RECORDS FOR THIS EXERCISE
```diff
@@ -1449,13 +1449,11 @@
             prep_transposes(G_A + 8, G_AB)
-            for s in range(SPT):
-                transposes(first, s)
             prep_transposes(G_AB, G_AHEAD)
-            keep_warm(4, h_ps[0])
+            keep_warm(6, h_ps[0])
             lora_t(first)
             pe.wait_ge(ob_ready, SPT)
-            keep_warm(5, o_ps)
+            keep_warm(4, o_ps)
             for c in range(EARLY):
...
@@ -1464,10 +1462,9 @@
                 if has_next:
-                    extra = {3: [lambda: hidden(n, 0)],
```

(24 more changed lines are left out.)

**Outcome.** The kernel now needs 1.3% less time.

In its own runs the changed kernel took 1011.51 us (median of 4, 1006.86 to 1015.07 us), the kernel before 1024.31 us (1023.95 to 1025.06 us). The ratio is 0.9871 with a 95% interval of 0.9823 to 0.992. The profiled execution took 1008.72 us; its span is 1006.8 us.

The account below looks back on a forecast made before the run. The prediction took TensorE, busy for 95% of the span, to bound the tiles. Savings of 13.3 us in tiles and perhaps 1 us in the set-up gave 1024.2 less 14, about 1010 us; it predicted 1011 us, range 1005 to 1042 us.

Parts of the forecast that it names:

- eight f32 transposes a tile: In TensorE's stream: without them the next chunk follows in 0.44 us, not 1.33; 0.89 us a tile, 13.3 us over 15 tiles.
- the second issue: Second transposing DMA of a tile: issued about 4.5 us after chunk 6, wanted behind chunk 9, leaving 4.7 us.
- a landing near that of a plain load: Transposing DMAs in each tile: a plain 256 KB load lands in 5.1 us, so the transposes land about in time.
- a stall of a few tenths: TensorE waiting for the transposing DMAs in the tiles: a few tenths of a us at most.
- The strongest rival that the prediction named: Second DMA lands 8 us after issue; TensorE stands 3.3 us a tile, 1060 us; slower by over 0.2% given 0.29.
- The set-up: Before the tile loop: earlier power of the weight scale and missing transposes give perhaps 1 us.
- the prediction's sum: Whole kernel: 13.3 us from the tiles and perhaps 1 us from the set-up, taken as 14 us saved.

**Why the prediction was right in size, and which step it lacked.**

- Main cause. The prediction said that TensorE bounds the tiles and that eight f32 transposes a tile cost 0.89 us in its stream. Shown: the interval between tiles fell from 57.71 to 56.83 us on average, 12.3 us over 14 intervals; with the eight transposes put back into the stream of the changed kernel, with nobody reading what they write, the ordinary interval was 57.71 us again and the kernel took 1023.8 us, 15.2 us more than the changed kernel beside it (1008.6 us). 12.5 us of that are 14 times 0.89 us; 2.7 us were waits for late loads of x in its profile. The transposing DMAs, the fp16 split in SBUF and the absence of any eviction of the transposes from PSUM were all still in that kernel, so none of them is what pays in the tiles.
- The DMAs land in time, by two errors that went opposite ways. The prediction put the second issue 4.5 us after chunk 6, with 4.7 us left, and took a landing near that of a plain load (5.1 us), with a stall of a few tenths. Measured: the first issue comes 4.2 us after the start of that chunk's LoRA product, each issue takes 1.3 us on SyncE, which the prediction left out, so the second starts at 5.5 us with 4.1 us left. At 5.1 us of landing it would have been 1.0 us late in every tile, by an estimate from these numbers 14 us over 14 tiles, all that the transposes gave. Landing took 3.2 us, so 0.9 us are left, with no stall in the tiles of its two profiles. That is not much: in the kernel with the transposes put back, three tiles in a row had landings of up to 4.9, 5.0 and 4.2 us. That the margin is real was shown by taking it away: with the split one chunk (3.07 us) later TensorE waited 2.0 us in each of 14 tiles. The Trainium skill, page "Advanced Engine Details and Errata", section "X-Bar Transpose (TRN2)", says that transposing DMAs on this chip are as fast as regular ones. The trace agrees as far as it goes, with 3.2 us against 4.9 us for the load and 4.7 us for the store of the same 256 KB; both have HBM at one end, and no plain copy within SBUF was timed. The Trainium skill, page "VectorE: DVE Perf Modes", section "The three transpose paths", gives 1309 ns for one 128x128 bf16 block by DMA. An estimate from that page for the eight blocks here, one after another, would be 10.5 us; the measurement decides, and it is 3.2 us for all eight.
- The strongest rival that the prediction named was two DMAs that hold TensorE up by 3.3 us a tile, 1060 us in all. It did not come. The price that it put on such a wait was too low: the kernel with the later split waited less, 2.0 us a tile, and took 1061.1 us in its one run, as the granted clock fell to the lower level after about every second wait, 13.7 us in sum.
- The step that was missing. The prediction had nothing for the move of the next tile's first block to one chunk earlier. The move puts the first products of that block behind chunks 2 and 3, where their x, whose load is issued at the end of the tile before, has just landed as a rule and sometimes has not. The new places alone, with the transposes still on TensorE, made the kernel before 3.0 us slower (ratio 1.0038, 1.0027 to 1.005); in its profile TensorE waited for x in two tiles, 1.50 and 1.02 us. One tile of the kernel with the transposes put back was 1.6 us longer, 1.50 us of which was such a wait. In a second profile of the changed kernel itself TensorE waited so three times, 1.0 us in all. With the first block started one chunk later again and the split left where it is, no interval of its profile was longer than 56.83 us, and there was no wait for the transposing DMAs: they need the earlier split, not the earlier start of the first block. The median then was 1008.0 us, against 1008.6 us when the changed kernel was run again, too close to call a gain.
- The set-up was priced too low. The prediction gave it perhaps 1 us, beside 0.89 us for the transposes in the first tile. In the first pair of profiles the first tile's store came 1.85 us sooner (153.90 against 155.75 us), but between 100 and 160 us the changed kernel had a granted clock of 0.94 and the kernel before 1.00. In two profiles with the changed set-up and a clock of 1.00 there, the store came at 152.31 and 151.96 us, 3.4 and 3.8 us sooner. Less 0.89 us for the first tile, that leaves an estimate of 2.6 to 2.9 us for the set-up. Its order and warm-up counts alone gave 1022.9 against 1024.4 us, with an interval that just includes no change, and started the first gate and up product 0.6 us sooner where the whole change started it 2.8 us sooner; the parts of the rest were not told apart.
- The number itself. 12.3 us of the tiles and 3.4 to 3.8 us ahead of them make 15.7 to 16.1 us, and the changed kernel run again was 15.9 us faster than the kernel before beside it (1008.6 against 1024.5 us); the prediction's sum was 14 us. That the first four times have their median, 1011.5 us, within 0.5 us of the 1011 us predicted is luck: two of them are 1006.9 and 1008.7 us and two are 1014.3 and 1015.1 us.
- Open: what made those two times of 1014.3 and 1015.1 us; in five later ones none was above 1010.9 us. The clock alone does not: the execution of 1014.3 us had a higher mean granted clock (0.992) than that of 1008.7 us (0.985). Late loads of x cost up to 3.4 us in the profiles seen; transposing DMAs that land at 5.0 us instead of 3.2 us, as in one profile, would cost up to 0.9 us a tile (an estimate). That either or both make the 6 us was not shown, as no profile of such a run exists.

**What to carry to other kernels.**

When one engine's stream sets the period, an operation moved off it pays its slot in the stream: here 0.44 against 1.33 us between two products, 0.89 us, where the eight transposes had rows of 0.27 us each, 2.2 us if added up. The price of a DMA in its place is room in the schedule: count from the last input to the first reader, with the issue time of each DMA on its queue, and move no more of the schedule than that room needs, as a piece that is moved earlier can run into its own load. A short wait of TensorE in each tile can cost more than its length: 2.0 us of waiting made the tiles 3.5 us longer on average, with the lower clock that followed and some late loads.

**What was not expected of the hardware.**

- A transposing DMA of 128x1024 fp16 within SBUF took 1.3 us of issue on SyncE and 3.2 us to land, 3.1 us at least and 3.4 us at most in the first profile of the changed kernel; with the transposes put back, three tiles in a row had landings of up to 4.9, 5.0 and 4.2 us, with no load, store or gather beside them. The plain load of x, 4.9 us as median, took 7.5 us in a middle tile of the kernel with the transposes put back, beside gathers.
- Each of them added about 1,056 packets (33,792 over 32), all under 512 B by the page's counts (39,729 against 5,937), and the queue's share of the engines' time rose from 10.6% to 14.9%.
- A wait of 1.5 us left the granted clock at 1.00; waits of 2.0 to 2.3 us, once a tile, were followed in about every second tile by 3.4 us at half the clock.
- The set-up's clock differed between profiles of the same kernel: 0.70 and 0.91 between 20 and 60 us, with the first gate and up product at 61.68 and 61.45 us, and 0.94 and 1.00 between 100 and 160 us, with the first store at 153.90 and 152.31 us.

PROBLEM STATEMENT
Give back precisely the lines above that start at the line containing "- Each of them" and end at the line containing "- A wait of", inclusive. No other lines belong in the output.

YOUR RESPONSE
- Each of them added about 1,056 packets (33,792 over 32), all under 512 B by the page's counts (39,729 against 5,937), and the queue's share of the engines' time rose from 10.6% to 14.9%.
- A wait of 1.5 us left the granted clock at 1.00; waits of 2.0 to 2.3 us, once a tile, were followed in about every second tile by 3.4 us at half the clock.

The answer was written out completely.